Онъ еще послушалъ среди напряженнаго молчанія и потомъ засмѣялся.
-- Мнѣ послышалось, что залаяла собака.
-- Здѣсь нѣтъ собакъ,-- возразилъ Чеккино, подходя къ окну,-- и на дорогѣ никого.
-- Покорно благодарю, Чеккино,-- сказалъ бандитъ.
Держа въ одной рукѣ колпакъ, въ другой стаканъ, онъ опять обратился въ графинѣ:
Nadu m'ana cosas mannas
De tua belesa e buntade...
Como però no m'ingannas.
Хитрецъ опять пріостановился, будто ожидая вдохновенія.
-- Что это значитъ?-- спросила Беатриче у Сильвіо.
-- Это значитъ: "Мнѣ хвалили твою красоту и доброту, я вижу, что не обманули ",-- объяснилъ Сильвіо.
Эффектъ былъ достигнутъ. Лиса замѣтилъ на лицѣ графини ту неловкость, когда люди боятся, что другъ сдѣлаетъ или скажетъ пошлость, и закончилъ граціозно:
Chi ses bella già lu ido,
Echi ses bona già l'isco;
De s'oju mon mi fido!
Анджела захлопала первая. Эта маленькая сцена смутно напомнила ей, какъ она, ребенкомъ, бывала на крестьянскихъ праздникахъ, гдѣ состязались пѣвцы, а она награждала поцѣлуями и побѣдителей, и побѣжденныхъ.
-- А это что значитъ?-- спросила Беатриче.
-- " Что ты красавица -- я вижу; что ты добра -- я знаю, вѣрю глазамъ моимъ", -- перевелъ Сильвіо.
-- Благодарю.
Но Лиса больше ни на что не обращалъ вниманія; едва отхлебнувъ изъ стакана, онъ поставилъ его на столъ и прислушивался. На этотъ разъ не было сомнѣнія: около дома лаяла собака.
-- Это Бригадиръ,-- сказалъ бандитъ какъ будто самому себѣ, спокойно всталъ и подалъ руку графинѣ.-- А nos bidere!-- сказалъ онъ шутя, и перевелъ: "До свиданія!" Затѣмъ онъ поцѣловалъ Анджелу, а, выходя, весело толкнулъ Чеккино, который, самъ не зная почему, началъ удивляться этому человѣку.
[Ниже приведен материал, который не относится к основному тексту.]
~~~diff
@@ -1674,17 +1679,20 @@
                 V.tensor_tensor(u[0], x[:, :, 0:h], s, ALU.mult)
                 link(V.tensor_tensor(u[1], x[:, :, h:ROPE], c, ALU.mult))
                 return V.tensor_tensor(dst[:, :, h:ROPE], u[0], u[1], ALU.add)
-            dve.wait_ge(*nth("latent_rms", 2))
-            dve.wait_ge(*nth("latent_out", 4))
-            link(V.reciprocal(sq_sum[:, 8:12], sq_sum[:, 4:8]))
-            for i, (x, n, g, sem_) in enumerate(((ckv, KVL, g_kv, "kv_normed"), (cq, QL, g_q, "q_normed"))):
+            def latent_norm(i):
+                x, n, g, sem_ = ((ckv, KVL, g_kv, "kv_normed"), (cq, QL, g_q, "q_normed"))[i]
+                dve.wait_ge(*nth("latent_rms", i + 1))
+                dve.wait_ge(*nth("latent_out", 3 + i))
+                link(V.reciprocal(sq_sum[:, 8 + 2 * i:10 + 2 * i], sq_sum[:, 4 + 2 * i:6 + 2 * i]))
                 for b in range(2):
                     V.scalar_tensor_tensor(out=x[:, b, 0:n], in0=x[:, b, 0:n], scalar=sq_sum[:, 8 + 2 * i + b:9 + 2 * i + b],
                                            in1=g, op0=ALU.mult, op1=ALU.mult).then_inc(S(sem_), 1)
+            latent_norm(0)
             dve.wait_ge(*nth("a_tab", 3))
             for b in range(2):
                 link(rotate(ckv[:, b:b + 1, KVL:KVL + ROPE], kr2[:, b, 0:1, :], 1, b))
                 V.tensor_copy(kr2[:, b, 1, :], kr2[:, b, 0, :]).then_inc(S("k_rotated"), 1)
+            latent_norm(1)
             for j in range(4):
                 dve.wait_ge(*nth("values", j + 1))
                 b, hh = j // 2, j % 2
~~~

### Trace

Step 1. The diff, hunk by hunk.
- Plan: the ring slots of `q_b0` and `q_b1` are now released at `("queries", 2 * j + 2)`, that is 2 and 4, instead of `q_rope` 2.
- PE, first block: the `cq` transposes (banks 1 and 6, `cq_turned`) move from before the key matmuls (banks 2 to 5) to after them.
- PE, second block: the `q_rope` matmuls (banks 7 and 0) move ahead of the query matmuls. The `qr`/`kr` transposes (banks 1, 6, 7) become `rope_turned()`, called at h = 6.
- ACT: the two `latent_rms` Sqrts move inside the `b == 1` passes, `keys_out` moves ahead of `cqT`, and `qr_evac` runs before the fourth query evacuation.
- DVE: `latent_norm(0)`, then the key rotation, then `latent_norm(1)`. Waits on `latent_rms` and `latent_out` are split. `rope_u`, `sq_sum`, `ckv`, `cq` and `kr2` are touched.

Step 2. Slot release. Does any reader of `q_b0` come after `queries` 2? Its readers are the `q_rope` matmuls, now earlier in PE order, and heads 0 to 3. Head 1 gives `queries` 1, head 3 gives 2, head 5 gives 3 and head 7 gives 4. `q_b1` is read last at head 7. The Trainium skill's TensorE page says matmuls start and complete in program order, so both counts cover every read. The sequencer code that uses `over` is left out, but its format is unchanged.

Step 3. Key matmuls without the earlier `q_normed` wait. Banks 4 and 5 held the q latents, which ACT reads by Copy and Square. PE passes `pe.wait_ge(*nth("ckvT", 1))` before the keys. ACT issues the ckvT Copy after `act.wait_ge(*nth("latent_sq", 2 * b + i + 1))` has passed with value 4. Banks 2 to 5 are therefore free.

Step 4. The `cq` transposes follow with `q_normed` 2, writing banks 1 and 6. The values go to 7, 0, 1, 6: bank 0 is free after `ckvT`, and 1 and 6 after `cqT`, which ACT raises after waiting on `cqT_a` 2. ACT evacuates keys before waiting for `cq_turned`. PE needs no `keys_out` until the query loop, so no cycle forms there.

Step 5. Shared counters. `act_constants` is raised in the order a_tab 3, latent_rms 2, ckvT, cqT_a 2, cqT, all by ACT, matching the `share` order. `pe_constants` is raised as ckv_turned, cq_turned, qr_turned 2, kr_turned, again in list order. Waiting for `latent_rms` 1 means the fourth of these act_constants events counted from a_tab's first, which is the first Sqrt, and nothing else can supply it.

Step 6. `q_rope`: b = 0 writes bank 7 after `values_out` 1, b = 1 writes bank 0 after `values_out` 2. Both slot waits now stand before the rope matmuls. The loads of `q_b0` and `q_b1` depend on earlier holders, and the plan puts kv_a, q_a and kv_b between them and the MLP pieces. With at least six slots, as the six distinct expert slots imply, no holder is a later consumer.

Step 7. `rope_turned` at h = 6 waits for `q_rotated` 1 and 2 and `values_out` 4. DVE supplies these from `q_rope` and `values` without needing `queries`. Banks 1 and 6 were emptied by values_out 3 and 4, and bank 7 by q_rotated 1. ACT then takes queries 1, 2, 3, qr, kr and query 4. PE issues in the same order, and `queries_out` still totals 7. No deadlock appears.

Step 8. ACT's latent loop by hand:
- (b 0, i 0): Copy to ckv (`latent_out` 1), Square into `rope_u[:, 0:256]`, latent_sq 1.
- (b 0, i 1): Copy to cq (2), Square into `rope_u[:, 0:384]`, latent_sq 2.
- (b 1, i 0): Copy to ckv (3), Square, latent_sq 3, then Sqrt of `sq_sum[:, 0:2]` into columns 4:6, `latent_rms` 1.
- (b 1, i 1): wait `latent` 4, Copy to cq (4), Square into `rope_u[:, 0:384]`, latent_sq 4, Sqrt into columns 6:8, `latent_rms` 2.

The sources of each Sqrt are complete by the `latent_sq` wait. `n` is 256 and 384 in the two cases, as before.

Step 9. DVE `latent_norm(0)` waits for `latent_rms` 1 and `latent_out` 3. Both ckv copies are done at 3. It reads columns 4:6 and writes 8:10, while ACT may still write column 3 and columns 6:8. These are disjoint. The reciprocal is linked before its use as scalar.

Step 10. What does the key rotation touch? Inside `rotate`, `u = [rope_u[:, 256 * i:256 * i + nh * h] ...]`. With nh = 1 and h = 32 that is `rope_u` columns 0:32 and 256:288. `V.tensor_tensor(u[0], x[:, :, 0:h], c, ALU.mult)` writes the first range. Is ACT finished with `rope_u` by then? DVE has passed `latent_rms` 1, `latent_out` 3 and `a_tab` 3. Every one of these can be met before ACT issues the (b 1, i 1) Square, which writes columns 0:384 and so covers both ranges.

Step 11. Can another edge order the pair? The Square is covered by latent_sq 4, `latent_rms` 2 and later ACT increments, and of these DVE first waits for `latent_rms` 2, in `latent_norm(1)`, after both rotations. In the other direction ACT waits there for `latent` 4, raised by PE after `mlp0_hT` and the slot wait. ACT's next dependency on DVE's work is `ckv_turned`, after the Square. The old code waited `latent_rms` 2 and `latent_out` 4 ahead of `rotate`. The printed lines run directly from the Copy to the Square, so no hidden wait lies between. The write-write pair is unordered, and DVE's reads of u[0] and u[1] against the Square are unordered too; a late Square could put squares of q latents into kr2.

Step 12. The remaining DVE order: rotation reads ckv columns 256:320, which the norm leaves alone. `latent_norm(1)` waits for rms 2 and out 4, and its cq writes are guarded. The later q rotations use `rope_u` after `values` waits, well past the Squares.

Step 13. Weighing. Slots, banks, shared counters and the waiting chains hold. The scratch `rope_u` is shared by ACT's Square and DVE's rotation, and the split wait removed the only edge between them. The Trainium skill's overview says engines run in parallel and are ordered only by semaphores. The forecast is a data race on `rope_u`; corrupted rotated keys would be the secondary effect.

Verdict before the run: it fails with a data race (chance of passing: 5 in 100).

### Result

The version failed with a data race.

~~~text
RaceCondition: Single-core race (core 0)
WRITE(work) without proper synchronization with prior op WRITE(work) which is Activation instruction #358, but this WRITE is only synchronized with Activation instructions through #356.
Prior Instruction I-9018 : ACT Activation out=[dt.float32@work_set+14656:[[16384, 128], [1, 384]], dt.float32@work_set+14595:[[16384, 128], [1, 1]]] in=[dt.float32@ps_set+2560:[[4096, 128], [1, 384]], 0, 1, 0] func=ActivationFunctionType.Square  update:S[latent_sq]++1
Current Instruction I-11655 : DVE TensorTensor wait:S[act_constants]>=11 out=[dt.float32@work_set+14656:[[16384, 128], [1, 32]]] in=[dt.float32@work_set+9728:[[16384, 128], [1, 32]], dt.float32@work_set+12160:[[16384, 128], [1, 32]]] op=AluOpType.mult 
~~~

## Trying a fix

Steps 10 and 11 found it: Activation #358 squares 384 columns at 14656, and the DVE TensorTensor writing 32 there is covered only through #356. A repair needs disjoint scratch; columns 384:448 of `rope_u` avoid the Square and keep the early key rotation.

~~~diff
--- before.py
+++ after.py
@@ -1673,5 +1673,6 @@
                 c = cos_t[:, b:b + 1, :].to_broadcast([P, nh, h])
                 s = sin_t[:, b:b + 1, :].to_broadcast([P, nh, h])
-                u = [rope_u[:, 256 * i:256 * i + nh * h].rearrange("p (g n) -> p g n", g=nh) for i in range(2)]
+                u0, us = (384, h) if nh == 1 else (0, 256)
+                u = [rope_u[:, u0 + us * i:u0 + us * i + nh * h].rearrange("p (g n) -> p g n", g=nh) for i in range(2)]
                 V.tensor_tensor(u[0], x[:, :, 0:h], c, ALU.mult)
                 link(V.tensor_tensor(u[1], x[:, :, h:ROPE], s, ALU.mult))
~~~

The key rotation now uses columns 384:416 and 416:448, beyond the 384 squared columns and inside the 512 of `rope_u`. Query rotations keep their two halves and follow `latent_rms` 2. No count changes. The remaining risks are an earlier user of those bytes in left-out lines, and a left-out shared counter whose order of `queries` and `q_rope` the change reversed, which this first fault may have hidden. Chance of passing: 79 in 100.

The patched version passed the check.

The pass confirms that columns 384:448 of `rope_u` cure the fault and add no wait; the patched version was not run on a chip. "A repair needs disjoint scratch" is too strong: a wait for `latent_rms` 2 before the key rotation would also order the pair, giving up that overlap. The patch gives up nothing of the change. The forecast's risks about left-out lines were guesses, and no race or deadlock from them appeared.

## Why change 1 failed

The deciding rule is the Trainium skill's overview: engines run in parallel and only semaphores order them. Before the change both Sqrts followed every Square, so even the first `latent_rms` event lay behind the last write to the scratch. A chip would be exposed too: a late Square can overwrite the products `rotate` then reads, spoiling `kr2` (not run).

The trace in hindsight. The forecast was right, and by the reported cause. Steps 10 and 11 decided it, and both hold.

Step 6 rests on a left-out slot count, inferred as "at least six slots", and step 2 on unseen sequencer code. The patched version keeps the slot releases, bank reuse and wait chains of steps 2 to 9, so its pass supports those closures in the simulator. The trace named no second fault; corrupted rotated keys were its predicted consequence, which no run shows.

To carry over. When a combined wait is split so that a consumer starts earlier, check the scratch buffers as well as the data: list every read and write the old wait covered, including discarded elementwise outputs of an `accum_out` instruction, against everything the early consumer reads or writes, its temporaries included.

Чрезъ Аннету поэтическая извѣстность бандита достигла кухни. Амброджіо, Пантамо и Джіованни случайно были на крыльцѣ и видѣли, какъ вышелъ странный человѣкъ (котораго никто не видѣлъ, когда онъ вошелъ), такъ неожиданно приглашенный ужинать съ господами. Собака металась на улицѣ; Аннета уговаривала и успокоивала ее сквозь двери, увѣряя, что "хозяинъ" сейчасъ придетъ, и затѣмъ обращалась къ своему другу Пантамо съ замѣчаніемъ, какъ умны бываютъ собаки.
Лиса не волновался и не спѣшилъ; въ корридорѣ онъ остановилъ Козимо и Сильвіо.
-- Мы ничего не рѣшили. Бросьте на почту записочку на имя Эфизіо Пачисъ, когда назначите день.
-- Это напрасно,-- возразилъ Козимо.-- Зачѣмъ еще мѣшкать? Чрезъ недѣлю.
-- Въ будущій четвергъ,-- подтвердилъ Сильвіо,-- мы будемъ въ Темпіо, въ домѣ патера Эммануила.
-- Въ будущій четвергъ, въ Темпіо, въ домъ патера Эммануилу придетъ другъ, захватитъ васъ и проводитъ до стаццо,-- сказалъ бандитъ.-- Жаль, мнѣ нельзя будетъ придти. A nos bidere!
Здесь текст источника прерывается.